+++ Raw data +++

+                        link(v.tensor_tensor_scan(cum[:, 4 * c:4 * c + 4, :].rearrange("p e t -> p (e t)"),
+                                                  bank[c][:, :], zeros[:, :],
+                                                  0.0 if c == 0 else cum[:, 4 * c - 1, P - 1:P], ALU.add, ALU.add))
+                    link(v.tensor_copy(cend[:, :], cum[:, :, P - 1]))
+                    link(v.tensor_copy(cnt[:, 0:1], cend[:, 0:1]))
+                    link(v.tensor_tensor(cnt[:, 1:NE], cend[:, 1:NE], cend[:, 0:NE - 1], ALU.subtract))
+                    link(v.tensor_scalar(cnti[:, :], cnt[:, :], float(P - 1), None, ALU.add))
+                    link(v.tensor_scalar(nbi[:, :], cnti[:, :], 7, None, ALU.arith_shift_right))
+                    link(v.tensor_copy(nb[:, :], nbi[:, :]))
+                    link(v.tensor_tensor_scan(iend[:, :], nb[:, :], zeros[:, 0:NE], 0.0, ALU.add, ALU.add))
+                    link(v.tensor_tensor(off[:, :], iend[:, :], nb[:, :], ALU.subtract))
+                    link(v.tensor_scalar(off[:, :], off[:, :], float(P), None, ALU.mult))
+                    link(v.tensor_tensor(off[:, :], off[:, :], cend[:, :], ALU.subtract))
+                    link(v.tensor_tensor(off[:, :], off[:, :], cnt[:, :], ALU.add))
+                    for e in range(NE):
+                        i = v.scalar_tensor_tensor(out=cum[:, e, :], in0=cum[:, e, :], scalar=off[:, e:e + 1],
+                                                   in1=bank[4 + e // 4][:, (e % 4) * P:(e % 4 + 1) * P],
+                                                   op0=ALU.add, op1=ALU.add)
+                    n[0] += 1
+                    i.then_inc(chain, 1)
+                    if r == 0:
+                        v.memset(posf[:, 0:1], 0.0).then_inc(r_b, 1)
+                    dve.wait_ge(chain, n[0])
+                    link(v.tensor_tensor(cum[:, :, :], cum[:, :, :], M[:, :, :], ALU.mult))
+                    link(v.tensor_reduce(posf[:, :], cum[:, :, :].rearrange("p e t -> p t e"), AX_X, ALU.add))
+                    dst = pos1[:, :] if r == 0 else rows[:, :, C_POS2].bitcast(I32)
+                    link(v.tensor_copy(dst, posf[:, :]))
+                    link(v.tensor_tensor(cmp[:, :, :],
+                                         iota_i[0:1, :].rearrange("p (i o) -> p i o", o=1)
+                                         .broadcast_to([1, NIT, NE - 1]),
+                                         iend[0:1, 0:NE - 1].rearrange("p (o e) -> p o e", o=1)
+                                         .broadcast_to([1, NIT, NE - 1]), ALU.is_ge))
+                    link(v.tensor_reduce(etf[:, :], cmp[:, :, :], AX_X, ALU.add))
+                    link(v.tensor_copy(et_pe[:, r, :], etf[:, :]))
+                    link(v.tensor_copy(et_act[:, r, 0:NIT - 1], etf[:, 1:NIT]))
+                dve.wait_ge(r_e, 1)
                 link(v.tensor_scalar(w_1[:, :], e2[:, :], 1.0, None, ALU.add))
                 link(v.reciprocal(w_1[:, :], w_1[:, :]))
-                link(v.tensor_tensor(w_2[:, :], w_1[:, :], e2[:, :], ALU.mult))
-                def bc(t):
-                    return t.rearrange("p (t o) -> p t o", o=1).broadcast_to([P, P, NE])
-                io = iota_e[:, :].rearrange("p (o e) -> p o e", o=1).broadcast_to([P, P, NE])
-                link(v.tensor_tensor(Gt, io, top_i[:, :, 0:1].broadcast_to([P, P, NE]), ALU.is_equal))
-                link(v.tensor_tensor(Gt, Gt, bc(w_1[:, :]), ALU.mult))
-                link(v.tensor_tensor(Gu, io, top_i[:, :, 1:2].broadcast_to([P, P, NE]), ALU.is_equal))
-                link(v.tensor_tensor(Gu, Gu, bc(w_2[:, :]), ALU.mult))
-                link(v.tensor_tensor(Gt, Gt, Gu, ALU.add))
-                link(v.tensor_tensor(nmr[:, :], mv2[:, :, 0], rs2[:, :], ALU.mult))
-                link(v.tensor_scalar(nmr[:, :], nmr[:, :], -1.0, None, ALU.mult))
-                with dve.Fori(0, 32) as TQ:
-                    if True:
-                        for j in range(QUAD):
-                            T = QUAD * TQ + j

+++

Task brief:
The reply should hold only the lines from the top of the records through the line that has "float(P), None, ALU.mult))", each one exact.

Response:
+                        link(v.tensor_tensor_scan(cum[:, 4 * c:4 * c + 4, :].rearrange("p e t -> p (e t)"),
+                                                  bank[c][:, :], zeros[:, :],
+                                                  0.0 if c == 0 else cum[:, 4 * c - 1, P - 1:P], ALU.add, ALU.add))
+                    link(v.tensor_copy(cend[:, :], cum[:, :, P - 1]))
+                    link(v.tensor_copy(cnt[:, 0:1], cend[:, 0:1]))
+                    link(v.tensor_tensor(cnt[:, 1:NE], cend[:, 1:NE], cend[:, 0:NE - 1], ALU.subtract))
+                    link(v.tensor_scalar(cnti[:, :], cnt[:, :], float(P - 1), None, ALU.add))
+                    link(v.tensor_scalar(nbi[:, :], cnti[:, :], 7, None, ALU.arith_shift_right))
+                    link(v.tensor_copy(nb[:, :], nbi[:, :]))
+                    link(v.tensor_tensor_scan(iend[:, :], nb[:, :], zeros[:, 0:NE], 0.0, ALU.add, ALU.add))
+                    link(v.tensor_tensor(off[:, :], iend[:, :], nb[:, :], ALU.subtract))
+                    link(v.tensor_scalar(off[:, :], off[:, :], float(P), None, ALU.mult))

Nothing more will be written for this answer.